Emily Elder was born and raised in Calgary, Alberta. In 2005, she completed a BA in Women's Studies and History at the University of British Columbia, with an exchange at the University of Hong Kong. She then worked with marginalized youth in Vancouver's Downtown Eastside and as an anti-racist/anti-gender-based-violence educator and counselor in both Calgary and Vancouver. In early 2009, she moved to Cape Town, South Africa to pursue a graduate degree in Diversity Studies, an interdisciplinary program focused on post-apartheid social justice. Her thesis - "From Cradock with Love" - examined substantive post-apartheid citizenship for small town women of colour. Emily is now one of the two First Year Class Presidents at the McGill Faculty of Law. Outside of the academy, she is a knitter, a committed friend and family member, and a poet.

Guest Contribution: “It Doesn’t Make you Feel Right”: Failings of Rights-Based Citizenship for Women of Colour in a South African Small Town

Where do women fit in public life in post-apartheid South Africa? In what ways must traditional conceptions of ‘the citizen’ expand to encompass the historically specific circumstances fifteen years into South Africa’s democratic project?  How, if at all, must these expansions consider women?  While South Africa famously has one of the world’s most progressive Constitutions, women of all ‘racial’[2] groups find themselves caught between the post-apartheid transformation imperative and continuing deeply-entrenched patriarchy.  These values clash to produce a paradoxical relationship between women and South African public space.  As du Toit (2005) and Moffett (2009) argue, South Africa’s epidemic levels of sexual violence illustrate this paradox.

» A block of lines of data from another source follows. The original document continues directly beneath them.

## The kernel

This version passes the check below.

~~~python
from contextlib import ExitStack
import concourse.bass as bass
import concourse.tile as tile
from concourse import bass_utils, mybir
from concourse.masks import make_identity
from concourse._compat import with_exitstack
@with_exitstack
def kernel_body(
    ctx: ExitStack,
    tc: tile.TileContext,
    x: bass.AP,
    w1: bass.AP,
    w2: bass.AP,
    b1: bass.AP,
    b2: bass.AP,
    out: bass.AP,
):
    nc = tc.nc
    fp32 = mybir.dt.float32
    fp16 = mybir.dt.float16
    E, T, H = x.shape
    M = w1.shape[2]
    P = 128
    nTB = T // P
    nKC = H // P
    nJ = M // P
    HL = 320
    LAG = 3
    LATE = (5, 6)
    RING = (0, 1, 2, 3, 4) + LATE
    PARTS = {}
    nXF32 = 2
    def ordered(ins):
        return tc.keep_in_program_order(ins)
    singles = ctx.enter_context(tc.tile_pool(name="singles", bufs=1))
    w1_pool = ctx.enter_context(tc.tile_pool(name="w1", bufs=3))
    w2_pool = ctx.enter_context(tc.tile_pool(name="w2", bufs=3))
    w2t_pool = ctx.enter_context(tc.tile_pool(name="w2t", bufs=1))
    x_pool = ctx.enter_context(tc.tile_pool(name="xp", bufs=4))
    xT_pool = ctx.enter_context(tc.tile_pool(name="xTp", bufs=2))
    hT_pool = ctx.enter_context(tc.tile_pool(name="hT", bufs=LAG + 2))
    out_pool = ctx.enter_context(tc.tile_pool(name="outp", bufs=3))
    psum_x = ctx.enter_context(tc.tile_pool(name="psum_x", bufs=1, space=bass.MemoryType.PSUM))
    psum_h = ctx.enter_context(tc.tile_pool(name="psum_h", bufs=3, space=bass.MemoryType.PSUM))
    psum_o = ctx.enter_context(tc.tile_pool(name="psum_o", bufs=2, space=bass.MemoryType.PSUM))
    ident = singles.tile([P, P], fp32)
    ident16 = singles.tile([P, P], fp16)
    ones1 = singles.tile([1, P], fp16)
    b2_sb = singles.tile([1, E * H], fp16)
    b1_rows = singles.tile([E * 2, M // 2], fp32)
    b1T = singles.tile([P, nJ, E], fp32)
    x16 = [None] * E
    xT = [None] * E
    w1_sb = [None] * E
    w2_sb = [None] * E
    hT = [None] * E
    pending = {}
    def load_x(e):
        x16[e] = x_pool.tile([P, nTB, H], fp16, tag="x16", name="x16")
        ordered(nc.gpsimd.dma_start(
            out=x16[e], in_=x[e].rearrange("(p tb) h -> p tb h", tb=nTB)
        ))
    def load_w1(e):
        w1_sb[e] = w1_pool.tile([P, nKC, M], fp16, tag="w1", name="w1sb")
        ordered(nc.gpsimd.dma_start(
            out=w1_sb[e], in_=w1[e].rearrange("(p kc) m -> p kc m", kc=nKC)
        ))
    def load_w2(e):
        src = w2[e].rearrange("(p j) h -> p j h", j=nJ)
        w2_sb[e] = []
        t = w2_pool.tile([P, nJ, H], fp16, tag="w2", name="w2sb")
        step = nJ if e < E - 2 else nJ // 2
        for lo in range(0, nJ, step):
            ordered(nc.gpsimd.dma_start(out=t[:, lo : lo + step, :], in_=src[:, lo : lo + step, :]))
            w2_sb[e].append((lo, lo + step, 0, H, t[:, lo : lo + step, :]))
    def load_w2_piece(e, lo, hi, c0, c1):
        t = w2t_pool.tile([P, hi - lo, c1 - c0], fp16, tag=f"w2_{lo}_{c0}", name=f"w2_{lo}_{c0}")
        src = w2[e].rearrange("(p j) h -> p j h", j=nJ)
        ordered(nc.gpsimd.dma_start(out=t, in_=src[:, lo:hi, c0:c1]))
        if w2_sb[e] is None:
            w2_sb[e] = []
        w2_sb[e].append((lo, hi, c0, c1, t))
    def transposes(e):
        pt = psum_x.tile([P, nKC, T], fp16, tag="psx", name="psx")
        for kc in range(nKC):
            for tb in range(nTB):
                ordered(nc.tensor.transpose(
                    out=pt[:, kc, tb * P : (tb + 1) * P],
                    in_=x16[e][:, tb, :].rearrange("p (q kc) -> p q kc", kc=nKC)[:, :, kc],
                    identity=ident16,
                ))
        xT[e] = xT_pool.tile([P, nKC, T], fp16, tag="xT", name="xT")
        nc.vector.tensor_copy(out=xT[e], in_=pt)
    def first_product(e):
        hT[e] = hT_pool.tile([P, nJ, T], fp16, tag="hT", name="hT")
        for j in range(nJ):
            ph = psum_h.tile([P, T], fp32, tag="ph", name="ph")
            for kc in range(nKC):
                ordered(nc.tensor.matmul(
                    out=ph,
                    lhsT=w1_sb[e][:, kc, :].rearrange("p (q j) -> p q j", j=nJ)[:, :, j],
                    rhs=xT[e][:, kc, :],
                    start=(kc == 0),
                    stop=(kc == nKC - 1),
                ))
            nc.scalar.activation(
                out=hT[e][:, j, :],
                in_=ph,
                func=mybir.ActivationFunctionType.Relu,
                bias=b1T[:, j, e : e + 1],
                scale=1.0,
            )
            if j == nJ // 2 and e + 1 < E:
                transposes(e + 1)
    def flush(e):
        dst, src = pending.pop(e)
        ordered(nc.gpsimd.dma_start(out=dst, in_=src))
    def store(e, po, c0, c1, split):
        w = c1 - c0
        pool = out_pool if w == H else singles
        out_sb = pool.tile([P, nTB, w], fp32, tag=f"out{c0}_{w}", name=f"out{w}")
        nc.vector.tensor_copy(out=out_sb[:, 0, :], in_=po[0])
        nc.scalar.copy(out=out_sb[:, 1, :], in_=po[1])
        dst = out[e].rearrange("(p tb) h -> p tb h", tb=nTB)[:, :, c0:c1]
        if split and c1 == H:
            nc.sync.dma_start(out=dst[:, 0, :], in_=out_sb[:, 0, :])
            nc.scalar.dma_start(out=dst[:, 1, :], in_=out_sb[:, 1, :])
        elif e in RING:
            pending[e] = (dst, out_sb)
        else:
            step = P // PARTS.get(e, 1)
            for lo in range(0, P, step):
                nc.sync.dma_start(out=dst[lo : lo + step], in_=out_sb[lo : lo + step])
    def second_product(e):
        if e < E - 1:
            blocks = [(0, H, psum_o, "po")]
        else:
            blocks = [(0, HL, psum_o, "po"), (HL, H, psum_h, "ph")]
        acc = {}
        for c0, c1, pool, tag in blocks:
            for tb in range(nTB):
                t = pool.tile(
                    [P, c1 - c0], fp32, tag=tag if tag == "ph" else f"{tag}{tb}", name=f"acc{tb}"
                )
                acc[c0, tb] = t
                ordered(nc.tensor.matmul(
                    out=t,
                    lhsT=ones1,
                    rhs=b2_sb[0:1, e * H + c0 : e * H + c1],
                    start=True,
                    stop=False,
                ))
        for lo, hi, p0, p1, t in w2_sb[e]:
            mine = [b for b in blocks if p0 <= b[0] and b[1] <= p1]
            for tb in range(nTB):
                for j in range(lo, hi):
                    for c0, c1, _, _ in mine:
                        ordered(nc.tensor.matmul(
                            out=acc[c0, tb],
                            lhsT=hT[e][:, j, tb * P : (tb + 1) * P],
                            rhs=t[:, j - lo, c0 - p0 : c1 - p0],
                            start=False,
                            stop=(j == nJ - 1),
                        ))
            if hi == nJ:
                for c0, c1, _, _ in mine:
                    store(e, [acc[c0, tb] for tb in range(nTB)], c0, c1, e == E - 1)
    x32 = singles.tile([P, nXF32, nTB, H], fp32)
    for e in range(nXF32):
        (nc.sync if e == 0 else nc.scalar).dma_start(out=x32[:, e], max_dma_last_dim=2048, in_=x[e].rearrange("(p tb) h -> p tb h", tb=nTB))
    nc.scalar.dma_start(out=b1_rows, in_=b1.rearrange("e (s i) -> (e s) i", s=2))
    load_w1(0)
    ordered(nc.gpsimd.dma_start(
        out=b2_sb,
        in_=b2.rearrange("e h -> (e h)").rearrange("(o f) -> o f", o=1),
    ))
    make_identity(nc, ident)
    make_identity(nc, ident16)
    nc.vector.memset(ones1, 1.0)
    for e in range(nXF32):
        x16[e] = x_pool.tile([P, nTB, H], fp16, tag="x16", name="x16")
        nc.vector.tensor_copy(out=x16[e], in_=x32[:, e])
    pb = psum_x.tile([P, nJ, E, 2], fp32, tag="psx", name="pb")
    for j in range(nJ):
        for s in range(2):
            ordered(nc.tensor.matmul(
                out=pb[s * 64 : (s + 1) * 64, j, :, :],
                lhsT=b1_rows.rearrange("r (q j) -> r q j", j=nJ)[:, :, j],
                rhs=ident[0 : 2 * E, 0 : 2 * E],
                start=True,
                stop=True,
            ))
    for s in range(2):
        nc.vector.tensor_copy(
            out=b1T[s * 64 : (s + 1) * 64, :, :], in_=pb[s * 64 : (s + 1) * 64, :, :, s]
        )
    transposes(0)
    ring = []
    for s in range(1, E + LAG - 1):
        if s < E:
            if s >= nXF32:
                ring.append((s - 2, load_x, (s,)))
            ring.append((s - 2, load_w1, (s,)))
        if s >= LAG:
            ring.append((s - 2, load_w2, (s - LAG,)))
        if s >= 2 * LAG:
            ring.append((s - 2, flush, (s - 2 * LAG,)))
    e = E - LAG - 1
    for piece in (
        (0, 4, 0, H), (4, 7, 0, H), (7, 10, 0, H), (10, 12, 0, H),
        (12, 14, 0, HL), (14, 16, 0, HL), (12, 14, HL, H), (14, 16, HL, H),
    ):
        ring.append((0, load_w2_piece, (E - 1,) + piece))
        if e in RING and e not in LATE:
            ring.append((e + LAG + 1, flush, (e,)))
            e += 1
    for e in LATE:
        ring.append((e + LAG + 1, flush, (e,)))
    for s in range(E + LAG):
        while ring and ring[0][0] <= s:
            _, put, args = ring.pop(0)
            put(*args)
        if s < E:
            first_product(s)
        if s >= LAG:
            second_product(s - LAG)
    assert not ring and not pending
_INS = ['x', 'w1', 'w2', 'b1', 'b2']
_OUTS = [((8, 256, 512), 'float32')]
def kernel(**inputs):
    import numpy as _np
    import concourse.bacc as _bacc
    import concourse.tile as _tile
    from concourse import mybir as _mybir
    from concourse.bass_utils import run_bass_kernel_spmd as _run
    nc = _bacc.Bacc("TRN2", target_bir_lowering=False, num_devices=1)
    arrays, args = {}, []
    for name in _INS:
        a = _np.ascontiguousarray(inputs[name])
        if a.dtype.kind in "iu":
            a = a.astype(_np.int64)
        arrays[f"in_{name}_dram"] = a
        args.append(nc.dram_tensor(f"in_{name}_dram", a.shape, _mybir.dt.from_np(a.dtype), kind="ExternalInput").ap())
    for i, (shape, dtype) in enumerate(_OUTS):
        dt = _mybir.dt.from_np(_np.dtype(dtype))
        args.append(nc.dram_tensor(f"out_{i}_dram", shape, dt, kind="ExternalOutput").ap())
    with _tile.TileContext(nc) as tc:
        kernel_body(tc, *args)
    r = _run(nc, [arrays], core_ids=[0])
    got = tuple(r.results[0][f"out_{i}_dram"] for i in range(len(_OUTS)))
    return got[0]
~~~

This study explored these tensions, drawing on in-depth, semi-structured interviews conducted with twelve voting-age women of color[3] in Cradock,[4] Eastern Cape, South Africa, during the month of July 2009.[5]  

Knowledge of, and Ability to Engage with, Rights

The research design began with a traditional definition – that citizenship rests on both the knowledge of and ability to claim rights. As expected, gender, geographic marginality, and the continuing challenges of post-apartheid transformation do combine to alienate women in Cradock – differentially along ‘race’, ‘class’, and age lines – from both aspects of their democratic rights.  Findings also, as we shall below, showed this approach is insufficient for a full understanding of women’s lived experiences of the transition to a new, democratic South…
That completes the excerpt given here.